# Optimal tree ensembles with column generation

This project contains code for learning optimal tree ensembles using column generation.

This codebase is purely intended to reproduce our results. For a user-friendly Python library, we advise to install the Python library, which can be found in the other folder supplied with this anonymized code. 

## Environment

The code is written in Python 3.12. We use scikit-learn to model ML architectures, and Gurobi for the LP solving. A requirements.txt details further requirements of our project. Note that you need a Gurobi license and need to download the Gurobi mathematical solver. We tested our project on a Windows 11 environment, and a high-performance Linux cluster.


## Folder Structure
The repository contains the following folders:

- **`data/`**: Contains the data sets.
- **`src/`**: Contains the main code.
  - **`solvers/`**: Contains different solvers for the master problem
  - **`utils/`**: Contains data handling and parsers
- **`hpc/`**: Contains files used to launch multiple parallel experiments on a high-performance cluster using HyperQueue (HPC)

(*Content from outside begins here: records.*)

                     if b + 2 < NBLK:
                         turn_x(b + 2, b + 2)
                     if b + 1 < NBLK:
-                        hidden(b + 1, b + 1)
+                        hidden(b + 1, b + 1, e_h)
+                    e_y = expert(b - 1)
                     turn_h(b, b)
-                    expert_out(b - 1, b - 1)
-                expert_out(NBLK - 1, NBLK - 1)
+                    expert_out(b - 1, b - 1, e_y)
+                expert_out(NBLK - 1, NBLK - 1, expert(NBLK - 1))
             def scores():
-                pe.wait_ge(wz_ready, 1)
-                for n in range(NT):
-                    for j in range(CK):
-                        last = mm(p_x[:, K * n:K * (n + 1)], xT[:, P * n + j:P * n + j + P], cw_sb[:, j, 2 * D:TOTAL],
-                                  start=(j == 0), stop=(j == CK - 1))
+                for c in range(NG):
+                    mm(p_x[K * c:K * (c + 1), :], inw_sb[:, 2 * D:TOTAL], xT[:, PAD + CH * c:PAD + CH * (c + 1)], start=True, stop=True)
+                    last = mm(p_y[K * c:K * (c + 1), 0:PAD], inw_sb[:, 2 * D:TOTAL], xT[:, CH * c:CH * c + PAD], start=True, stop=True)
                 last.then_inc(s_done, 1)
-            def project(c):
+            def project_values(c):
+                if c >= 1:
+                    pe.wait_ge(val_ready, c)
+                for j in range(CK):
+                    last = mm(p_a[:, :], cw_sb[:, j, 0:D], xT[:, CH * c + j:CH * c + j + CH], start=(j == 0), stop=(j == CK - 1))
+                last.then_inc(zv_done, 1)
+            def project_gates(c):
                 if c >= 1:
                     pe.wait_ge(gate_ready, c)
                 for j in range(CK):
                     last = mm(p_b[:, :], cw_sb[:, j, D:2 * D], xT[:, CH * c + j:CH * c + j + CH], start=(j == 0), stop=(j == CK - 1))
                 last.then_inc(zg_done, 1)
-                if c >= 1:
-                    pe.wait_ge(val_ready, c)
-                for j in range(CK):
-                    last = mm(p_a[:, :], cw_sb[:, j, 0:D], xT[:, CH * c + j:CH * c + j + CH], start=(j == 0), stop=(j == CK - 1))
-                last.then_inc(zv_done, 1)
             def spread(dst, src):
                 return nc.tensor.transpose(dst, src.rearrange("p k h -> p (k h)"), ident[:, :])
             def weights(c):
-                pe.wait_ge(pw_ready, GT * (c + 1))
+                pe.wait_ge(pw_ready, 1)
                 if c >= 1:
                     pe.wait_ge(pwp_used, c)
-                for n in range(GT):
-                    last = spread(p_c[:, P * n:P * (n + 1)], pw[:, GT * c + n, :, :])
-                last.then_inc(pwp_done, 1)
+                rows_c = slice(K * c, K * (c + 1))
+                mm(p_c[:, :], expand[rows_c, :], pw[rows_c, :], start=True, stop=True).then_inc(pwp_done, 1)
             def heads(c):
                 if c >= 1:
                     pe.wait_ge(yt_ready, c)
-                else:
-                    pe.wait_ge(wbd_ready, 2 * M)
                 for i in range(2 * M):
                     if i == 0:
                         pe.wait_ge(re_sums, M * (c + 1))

On the first level you can see main.py which implements the overall policy training and evaluation loop. We have 3 possible scripts that can be run:
1) `column_generation.py`: the main column generation procedure
2) `benchmarks.py`: the script running Adaboost, XGBoost, and lightGBM
3) `single_shot.py`: the script were we fit an Adaboost ensemble and next reweight it using a column gen method 

All controls of the scripts are in the various parsers, see the `src/utils/parsers` folder. 

## To the make the code work

 * Create a local python environment by subsequently executing the following commands in the root folder
	* `python3 -m venv venv`
	* `source venv/bin/activate`
	* `python -m pip install -r requirements.txt`
	* `deactivate`

Next, run `main.py` or, to reproduce our results, see the files in the `hpc` folder to conduct parallel experiments.
Results are stored in a `json` file in a `Results` folder (will be automatically created).

## Note on Blossom

For the experiments using optimal trees, we used the Blossom library. This library can be easily installed for Linux by cloning the repo and following the manual at this url: https://gitlab.laas.fr/ehebrard/blossom/-/tree/gcforest?ref_type=heads

For adapting Blossom and rebuilding on Windows, we built the library MSYS2 with MinGW to build swig.